DATA TO EXAMINE
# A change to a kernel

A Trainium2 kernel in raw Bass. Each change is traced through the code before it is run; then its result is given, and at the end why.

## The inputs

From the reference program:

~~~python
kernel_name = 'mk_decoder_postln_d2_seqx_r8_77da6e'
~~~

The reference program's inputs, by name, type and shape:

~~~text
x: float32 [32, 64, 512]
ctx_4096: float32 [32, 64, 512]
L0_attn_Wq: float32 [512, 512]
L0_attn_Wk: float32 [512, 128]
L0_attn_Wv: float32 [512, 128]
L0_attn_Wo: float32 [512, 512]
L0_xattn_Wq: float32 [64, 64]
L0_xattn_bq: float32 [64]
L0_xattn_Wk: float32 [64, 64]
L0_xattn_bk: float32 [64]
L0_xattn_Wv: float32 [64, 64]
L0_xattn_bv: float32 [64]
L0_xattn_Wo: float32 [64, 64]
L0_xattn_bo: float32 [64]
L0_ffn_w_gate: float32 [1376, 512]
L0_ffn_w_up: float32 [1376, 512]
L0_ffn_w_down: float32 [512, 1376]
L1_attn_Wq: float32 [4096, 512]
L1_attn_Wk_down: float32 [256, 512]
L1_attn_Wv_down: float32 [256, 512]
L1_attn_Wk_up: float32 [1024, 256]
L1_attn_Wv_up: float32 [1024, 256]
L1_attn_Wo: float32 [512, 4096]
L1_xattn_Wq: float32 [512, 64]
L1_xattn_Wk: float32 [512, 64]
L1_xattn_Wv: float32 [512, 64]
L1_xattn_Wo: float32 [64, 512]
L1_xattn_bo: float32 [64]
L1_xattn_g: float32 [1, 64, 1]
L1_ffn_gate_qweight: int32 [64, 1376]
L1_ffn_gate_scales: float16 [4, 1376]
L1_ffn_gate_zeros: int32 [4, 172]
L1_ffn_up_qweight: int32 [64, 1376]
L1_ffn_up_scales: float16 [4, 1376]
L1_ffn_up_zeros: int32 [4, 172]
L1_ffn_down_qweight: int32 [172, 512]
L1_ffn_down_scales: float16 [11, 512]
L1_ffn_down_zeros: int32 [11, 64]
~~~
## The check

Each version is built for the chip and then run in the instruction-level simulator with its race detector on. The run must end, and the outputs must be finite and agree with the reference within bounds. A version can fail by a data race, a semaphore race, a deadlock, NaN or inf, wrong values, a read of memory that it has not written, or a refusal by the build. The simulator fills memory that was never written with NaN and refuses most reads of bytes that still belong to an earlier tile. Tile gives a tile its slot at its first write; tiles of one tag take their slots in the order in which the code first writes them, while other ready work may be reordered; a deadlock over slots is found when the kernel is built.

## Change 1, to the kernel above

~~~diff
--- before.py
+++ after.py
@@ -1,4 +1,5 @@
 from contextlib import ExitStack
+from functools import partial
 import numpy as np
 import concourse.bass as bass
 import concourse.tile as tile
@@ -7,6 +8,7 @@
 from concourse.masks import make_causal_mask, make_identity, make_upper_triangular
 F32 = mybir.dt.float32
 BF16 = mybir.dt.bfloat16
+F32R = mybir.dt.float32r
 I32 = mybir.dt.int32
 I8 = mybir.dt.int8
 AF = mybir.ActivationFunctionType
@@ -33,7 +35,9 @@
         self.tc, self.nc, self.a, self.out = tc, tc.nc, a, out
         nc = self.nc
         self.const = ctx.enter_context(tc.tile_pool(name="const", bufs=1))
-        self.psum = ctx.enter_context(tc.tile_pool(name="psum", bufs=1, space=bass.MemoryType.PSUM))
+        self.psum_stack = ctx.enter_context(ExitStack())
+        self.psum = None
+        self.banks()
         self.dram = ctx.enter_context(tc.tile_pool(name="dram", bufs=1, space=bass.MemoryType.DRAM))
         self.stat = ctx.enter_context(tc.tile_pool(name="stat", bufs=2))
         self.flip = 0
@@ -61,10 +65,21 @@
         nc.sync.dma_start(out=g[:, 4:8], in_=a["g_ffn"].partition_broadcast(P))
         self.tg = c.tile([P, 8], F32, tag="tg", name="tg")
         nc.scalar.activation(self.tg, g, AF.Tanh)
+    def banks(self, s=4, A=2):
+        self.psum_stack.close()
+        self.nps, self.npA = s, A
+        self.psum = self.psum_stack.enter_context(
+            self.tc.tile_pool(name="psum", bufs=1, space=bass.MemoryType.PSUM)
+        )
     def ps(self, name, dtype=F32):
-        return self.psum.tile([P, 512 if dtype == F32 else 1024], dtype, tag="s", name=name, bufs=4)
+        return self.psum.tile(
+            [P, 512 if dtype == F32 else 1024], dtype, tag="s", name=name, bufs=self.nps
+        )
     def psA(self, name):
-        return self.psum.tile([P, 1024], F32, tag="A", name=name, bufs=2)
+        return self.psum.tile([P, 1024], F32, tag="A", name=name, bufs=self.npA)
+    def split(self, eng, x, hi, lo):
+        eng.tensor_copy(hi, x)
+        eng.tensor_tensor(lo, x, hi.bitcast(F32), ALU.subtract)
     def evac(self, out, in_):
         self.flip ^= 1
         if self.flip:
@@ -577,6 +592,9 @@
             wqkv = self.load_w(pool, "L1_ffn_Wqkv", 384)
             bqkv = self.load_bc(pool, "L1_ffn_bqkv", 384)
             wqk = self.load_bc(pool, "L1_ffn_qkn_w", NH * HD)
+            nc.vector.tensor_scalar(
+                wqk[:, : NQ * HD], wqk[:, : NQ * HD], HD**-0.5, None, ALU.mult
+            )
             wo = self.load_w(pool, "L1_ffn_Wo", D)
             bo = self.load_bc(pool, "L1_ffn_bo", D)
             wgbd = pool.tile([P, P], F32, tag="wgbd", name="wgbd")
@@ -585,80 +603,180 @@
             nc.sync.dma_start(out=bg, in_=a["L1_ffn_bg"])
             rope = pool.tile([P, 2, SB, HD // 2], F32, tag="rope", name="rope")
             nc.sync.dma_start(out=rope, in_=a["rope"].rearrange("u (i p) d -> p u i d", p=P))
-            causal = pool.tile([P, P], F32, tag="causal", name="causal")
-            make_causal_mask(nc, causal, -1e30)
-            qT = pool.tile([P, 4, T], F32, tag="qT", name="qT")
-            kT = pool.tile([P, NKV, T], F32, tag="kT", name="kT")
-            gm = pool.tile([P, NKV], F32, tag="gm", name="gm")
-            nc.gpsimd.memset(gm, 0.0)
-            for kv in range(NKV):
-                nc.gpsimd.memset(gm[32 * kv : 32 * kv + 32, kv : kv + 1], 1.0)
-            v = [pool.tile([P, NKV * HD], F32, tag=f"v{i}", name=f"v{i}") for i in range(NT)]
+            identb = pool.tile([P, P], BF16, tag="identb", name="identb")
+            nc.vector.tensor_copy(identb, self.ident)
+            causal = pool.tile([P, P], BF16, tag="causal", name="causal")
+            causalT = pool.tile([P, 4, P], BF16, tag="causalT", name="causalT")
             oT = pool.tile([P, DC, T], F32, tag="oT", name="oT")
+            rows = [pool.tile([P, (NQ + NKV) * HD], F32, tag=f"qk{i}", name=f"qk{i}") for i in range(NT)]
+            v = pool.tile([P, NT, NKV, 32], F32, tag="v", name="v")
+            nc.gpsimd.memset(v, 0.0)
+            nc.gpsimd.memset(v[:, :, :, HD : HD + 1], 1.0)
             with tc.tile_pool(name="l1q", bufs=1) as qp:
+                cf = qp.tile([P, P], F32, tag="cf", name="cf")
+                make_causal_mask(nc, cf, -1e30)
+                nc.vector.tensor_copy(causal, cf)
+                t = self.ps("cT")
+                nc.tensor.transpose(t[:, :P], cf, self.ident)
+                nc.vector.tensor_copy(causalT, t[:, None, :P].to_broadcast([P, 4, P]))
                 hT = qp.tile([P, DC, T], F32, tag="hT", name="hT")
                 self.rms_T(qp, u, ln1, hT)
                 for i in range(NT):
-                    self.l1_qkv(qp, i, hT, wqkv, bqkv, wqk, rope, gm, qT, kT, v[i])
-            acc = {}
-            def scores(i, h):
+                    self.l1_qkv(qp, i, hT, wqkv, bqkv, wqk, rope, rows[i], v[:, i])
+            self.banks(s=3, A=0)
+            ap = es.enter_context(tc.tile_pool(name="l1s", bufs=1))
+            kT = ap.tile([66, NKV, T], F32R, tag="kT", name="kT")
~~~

ASSIGNED TASK
The line above containing "functools import partial", the line containing "self.npA = s, A", and every line between them are to be transcribed exactly; no other line is wanted.

REPLY TO THE TASK
+from functools import partial
 import numpy as np
 import concourse.bass as bass
 import concourse.tile as tile
@@ -7,6 +8,7 @@
 from concourse.masks import make_causal_mask, make_identity, make_upper_triangular
 F32 = mybir.dt.float32
 BF16 = mybir.dt.bfloat16
+F32R = mybir.dt.float32r
 I32 = mybir.dt.int32
 I8 = mybir.dt.int8
 AF = mybir.ActivationFunctionType
@@ -33,7 +35,9 @@
         self.tc, self.nc, self.a, self.out = tc, tc.nc, a, out
         nc = self.nc
         self.const = ctx.enter_context(tc.tile_pool(name="const", bufs=1))
-        self.psum = ctx.enter_context(tc.tile_pool(name="psum", bufs=1, space=bass.MemoryType.PSUM))
+        self.psum_stack = ctx.enter_context(ExitStack())
+        self.psum = None
+        self.banks()
         self.dram = ctx.enter_context(tc.tile_pool(name="dram", bufs=1, space=bass.MemoryType.DRAM))
         self.stat = ctx.enter_context(tc.tile_pool(name="stat", bufs=2))
         self.flip = 0
@@ -61,10 +65,21 @@
         nc.sync.dma_start(out=g[:, 4:8], in_=a["g_ffn"].partition_broadcast(P))
         self.tg = c.tile([P, 8], F32, tag="tg", name="tg")
         nc.scalar.activation(self.tg, g, AF.Tanh)
+    def banks(self, s=4, A=2):
+        self.psum_stack.close()
+        self.nps, self.npA = s, A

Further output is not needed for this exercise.